A new government report affirms that payers and providers are tightening the reins on healthcare spending.
A HCFA report released last week indicates U.S. healthcare spending defied forecasts that it would exceed $1 trillion in 1994. In fact, healthcare spending fell $11.5 billion short of that mark even in 1995, according to HCFA.
The $988.5 billion spent on healthcare in 1995 was a 5.5% increase over the $937.1 billion spent in 1994.
The report from HCFA actuaries said healthcare spending growth between 1993 and 1995 was the smallest in 30 years, reflecting slow growth in private health insurance expenditures and increased managed-care enrollment. Privately financed healthcare spending went up just 2.9% from 1994 to 1995.
Despite the healthcare system's success in holding down cost growth, the same isn't necessarily true in public programs, where costs increased 8.7% from 1994 to 1995.
That trend may put new pressure on Washington lawmakers to agree to Medicare and Medicaid reforms that will restrain spending growth.

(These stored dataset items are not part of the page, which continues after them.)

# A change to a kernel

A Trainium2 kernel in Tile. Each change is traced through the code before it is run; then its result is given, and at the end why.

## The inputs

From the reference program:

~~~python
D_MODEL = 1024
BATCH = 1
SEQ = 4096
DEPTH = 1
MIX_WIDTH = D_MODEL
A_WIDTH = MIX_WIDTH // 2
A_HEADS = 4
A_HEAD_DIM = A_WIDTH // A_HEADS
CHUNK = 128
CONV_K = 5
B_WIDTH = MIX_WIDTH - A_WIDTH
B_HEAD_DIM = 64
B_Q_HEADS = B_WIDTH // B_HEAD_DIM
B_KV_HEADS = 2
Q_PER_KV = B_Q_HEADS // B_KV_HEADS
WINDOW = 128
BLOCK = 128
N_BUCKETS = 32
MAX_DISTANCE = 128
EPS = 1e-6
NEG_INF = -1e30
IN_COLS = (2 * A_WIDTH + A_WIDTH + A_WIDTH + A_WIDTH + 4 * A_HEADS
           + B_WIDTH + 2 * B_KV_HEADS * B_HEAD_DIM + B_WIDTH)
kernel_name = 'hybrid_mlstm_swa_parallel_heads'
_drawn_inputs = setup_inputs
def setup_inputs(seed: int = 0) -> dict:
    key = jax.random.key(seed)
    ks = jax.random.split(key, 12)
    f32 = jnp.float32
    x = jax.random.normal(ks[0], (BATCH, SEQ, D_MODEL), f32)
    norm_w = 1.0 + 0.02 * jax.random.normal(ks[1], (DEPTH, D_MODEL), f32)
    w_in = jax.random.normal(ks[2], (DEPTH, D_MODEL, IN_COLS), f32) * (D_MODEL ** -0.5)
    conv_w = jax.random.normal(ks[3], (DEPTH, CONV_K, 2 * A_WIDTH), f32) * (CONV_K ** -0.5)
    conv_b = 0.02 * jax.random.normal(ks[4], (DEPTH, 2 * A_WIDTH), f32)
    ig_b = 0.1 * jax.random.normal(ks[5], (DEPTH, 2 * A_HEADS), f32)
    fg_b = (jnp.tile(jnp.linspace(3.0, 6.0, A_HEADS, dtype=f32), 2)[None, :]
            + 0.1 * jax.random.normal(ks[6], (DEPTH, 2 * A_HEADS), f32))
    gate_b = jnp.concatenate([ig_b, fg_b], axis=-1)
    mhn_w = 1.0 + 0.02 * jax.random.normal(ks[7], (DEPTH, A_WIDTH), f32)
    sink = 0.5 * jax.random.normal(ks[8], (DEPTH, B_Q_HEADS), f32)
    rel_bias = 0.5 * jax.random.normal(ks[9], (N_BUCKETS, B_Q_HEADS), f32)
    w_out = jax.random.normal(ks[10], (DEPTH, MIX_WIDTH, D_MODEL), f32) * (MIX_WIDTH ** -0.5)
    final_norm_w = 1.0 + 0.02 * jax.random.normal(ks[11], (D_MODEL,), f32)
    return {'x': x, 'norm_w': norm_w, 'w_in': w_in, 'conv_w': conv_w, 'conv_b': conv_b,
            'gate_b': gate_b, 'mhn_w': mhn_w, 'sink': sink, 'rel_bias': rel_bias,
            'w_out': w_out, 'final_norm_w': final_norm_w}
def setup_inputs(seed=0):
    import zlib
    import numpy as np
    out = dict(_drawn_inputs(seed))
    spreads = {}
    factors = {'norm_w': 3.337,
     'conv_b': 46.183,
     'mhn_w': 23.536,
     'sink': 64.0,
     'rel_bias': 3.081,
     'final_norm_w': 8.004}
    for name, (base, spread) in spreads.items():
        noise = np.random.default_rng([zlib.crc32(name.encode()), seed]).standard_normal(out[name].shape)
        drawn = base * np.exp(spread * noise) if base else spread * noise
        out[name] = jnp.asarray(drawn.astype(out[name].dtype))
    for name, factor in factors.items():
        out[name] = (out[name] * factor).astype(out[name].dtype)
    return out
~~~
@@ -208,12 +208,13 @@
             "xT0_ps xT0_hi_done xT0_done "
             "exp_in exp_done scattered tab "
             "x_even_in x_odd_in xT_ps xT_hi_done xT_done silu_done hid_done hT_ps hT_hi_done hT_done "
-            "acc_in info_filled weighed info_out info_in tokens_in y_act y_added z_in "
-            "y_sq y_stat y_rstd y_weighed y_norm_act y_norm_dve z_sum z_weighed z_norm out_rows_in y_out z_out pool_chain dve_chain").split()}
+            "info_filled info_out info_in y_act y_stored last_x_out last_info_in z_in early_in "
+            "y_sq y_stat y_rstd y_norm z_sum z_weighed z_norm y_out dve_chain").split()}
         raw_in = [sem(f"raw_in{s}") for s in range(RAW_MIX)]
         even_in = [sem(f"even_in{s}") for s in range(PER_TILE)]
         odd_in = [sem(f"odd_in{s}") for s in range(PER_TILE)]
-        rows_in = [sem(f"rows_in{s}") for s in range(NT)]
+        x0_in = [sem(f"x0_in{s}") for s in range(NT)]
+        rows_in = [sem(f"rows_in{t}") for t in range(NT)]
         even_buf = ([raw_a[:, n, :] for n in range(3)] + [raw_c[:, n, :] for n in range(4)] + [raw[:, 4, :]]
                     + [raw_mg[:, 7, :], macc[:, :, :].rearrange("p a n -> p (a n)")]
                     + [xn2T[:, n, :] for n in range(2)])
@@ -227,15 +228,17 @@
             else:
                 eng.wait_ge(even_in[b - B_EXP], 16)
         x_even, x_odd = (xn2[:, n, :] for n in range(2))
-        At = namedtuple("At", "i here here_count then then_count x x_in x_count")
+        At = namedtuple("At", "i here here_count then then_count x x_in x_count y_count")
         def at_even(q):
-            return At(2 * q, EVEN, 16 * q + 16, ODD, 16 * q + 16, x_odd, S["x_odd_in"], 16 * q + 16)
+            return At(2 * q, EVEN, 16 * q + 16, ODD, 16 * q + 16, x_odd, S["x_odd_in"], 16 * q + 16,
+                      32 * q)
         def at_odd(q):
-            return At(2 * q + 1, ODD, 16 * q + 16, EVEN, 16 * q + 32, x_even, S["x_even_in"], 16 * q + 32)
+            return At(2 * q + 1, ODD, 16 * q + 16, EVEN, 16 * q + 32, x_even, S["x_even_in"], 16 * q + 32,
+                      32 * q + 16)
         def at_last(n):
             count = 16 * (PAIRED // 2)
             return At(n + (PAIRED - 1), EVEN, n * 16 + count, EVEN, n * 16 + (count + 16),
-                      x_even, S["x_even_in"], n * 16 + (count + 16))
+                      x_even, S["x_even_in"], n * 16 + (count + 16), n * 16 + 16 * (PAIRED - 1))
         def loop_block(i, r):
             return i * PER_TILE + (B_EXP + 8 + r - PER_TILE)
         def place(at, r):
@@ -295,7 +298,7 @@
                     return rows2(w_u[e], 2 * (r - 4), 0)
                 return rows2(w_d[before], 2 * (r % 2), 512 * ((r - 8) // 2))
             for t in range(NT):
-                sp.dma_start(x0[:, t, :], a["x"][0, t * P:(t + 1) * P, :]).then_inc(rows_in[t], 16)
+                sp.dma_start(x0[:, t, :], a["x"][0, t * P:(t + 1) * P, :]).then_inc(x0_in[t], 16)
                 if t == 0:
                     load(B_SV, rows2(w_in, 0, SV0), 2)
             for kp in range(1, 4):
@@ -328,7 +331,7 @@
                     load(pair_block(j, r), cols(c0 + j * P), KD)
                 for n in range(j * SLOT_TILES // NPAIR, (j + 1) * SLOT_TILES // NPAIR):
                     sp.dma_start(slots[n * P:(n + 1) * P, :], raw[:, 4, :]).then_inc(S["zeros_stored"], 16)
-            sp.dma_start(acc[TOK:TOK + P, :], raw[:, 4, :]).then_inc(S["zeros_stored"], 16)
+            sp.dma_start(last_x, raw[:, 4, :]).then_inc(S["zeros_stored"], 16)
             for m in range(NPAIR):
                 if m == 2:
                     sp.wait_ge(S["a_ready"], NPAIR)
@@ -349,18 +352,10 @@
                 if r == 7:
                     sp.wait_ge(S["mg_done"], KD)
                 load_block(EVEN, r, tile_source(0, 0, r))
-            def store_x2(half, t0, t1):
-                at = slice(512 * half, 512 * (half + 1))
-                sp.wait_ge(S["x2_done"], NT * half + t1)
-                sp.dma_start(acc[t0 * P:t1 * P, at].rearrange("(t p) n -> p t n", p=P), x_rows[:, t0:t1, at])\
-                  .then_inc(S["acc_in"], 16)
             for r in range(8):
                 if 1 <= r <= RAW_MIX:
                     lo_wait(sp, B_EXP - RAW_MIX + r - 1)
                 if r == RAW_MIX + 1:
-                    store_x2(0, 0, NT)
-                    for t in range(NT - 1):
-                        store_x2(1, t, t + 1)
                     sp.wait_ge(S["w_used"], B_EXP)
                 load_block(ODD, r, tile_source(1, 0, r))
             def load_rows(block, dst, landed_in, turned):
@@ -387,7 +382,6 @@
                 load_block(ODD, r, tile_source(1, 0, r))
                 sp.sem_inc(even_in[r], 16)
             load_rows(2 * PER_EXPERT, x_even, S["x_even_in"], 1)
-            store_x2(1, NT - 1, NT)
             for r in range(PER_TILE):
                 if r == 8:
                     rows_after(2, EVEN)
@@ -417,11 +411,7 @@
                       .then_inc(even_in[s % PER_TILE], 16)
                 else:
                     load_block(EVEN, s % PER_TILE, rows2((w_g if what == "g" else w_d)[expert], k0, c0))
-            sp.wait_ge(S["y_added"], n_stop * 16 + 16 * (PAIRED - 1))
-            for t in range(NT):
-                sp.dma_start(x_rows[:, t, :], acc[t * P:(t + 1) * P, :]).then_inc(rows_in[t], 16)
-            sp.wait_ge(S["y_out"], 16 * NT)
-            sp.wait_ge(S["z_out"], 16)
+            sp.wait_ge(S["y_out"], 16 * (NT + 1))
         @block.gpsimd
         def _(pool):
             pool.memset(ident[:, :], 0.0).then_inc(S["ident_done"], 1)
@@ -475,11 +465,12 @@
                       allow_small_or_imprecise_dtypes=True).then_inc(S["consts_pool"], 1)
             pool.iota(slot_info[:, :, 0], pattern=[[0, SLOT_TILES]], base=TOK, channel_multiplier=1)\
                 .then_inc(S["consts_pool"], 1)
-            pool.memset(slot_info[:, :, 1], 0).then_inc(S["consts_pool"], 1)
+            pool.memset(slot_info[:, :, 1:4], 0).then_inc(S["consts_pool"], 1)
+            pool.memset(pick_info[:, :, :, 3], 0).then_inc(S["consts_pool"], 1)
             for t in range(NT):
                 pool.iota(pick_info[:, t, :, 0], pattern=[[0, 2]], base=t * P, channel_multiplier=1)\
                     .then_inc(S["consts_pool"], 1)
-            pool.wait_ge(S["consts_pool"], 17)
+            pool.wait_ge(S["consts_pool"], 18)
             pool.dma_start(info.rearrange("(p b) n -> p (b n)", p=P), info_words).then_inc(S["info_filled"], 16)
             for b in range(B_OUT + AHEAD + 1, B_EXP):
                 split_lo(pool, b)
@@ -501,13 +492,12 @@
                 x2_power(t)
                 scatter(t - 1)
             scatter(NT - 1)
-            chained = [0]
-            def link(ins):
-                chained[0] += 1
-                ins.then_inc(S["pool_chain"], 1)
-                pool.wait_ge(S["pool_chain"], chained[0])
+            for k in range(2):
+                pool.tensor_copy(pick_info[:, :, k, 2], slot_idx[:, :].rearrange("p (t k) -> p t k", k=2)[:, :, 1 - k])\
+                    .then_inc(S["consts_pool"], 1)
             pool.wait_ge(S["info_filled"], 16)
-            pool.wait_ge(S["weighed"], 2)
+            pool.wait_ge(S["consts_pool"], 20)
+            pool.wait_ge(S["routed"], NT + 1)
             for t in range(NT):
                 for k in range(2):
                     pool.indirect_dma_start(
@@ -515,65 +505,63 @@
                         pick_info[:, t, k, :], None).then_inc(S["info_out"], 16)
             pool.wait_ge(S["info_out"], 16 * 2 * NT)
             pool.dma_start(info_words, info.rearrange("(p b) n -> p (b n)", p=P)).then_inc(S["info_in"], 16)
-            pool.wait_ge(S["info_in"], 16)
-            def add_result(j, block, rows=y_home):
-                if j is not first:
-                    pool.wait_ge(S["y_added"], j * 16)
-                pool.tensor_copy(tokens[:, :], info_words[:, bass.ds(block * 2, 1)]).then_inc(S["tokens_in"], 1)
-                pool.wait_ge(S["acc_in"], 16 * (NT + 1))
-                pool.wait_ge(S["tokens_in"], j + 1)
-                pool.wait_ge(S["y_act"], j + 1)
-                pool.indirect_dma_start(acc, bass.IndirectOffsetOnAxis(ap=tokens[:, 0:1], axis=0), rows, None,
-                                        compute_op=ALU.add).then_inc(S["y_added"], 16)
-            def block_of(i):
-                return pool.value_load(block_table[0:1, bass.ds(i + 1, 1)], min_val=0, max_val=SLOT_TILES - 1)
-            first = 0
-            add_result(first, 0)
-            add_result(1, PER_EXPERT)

Long-term-care services registered some of the fastest growth in 1995. Spending on home-care services rose 8.6% in 1995 to $28.6 billion, while spending on nursing-home care grew 7.5% to $77.9 billion.
The growth in spending on hospital care from 1994 to 1995 was the slowest of any sector. Its annual increase of just 4.5% was down from as high as 10.1% from 1990 to 1991. Hospital spending reached $350.1 billion in 1995.
Hospital spending also remains by far the largest component of national healthcare spending. Its slow growth, however, coupled with faster growth in such sectors as home care, nursing-home care and other professional services, pushed its share of total spending below 40% for the first time in about 30 years.